[2] Nick Hanauer: Raise Taxes on Rich to Reward True Job Creators
Very interesting article written by a super-rich (early investor of Amazon.com) with an "eight-figure income" who provides a good testimony of how wrong trickle down economics is. The crux of the argument is that job creation will only occur if one has both parts of the equation: a middle-class which has money to spend as well as investors who have products to offer. He highlights the fact that the current American tax system primarily benefits the rich and is thus counter-productive to the objective of job creation. My favorite para is this, which is a great counter-example of trickle down economics: It’s true that we do spend a lot more than the average family. Yet the one truly expensive line item in our budget is our airplane (which, by the way, was manufactured in France by Dassault Aviation SA), and those annual costs are mostly for fuel (from the Middle East). It’s just crazy to believe that any of this is more beneficial to our economy than hiring more teachers or police officers or investing in our infrastructure.

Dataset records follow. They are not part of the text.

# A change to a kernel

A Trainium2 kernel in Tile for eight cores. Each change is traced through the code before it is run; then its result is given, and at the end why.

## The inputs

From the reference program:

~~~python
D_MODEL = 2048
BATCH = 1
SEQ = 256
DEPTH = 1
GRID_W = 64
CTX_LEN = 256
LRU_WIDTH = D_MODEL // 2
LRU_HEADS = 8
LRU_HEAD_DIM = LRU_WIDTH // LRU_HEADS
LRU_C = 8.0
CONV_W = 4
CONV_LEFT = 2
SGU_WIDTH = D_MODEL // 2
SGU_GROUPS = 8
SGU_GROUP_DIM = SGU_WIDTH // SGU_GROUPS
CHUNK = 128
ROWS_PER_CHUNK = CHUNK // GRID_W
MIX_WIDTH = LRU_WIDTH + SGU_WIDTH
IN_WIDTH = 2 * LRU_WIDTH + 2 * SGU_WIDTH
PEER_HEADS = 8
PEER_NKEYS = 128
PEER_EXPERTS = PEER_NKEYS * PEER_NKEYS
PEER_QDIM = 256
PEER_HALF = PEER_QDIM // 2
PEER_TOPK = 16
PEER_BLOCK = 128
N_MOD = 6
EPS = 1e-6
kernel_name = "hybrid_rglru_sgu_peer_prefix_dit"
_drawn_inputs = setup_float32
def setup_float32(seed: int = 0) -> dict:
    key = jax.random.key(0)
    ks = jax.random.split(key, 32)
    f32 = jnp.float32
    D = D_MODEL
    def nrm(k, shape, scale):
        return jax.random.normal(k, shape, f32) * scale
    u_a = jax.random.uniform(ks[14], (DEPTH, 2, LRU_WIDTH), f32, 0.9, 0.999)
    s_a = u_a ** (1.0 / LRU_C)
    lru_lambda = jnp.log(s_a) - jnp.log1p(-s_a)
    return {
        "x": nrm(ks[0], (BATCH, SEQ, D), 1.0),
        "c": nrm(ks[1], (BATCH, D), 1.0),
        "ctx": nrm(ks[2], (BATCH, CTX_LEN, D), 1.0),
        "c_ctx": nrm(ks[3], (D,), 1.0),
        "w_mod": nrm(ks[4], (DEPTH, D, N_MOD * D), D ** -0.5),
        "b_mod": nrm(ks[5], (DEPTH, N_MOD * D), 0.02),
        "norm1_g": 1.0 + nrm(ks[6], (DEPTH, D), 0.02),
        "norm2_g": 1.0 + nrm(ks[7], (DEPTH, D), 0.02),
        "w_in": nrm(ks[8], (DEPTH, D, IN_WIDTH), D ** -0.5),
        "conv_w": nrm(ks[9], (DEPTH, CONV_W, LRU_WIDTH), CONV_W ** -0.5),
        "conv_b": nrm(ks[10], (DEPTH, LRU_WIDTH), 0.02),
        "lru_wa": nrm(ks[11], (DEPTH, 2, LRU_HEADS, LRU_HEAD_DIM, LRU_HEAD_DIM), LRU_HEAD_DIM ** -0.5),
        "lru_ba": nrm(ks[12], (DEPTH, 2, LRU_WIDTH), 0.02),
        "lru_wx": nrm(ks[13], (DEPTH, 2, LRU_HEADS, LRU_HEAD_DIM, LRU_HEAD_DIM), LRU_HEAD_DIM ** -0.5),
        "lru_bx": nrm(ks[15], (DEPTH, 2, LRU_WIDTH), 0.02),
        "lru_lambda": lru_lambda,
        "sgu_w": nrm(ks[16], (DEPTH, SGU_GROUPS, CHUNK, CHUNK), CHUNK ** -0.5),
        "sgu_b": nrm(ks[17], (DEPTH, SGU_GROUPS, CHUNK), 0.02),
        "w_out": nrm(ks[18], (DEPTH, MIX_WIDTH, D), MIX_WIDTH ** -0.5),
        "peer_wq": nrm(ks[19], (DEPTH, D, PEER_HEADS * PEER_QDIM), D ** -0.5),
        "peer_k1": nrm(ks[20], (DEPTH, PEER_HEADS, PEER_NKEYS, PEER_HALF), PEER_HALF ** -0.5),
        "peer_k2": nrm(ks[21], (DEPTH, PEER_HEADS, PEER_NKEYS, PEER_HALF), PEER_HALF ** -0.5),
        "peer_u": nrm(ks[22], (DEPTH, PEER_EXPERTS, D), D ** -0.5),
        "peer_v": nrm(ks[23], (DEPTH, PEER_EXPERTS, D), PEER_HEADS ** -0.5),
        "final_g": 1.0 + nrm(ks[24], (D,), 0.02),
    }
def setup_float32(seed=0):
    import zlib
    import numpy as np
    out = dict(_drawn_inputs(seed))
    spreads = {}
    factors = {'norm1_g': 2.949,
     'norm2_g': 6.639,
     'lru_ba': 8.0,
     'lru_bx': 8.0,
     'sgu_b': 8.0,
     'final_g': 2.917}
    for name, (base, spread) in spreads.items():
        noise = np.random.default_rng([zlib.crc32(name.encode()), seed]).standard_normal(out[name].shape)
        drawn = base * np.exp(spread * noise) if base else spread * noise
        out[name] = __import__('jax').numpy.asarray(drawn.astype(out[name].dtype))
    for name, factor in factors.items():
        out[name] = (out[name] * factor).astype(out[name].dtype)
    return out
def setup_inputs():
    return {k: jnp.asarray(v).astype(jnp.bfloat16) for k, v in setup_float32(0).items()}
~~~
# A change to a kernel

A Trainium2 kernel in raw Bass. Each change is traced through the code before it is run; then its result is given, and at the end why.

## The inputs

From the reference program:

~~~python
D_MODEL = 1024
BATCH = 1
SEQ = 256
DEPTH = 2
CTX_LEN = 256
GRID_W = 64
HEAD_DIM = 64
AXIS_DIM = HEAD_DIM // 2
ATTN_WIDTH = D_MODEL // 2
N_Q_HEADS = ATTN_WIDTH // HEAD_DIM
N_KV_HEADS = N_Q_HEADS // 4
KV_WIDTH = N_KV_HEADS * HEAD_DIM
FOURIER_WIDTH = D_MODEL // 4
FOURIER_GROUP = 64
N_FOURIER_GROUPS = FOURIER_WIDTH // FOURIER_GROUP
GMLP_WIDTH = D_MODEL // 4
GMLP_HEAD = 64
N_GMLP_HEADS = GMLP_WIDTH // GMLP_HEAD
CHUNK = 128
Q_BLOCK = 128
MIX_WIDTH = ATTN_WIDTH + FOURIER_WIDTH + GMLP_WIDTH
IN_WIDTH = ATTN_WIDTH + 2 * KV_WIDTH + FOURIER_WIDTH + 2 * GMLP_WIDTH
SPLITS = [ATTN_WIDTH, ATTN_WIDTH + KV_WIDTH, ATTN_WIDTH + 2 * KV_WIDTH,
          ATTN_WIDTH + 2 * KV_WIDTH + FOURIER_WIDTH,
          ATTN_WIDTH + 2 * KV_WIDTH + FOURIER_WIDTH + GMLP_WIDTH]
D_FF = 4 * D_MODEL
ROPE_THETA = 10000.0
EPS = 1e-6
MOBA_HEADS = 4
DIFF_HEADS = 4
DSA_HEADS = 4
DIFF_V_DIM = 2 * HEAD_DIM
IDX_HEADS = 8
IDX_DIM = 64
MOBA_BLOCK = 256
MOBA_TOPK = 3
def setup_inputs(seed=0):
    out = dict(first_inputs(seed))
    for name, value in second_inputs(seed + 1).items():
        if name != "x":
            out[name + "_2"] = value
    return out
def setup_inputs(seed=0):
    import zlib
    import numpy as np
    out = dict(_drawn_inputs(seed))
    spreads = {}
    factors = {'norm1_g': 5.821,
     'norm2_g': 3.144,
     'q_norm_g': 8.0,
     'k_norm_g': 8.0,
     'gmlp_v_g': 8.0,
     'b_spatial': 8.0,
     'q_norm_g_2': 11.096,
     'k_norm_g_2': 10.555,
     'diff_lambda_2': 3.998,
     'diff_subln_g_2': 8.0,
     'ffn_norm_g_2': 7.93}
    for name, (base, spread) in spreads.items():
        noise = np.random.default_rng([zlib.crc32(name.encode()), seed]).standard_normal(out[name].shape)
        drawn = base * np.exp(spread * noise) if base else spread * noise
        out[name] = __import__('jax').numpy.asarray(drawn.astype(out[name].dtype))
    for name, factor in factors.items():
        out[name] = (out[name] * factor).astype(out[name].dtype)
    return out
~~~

posted by cawel 3 months ago | 1 comment
matt - 3 months ago (0 replies)
It's interesting to see the super-rich revolt against the tax system. Mr Hanauer sums it up well. What is meant to be a progressive system of taxation ends up being regressive. His cumulative tax rate stands at about 11%. He also makes an interesting point saying that: "I can’t buy enough of anything to make up for the fact that millions of unemployed and underemployed Americans can’t buy any new clothes or enjoy any meals out. Or to make up for the decreasing consumption of the tens of millions of middle-class families that are barely squeaking by, buried by spiraling costs and trapped by stagnant or declining wages." Giving more money to successful investors is a good idea. But we turned that dial out of whack by overstating that "rich people create jobs". Maybe we should say that "rich enough people create jobs" and give more money to the average citizen.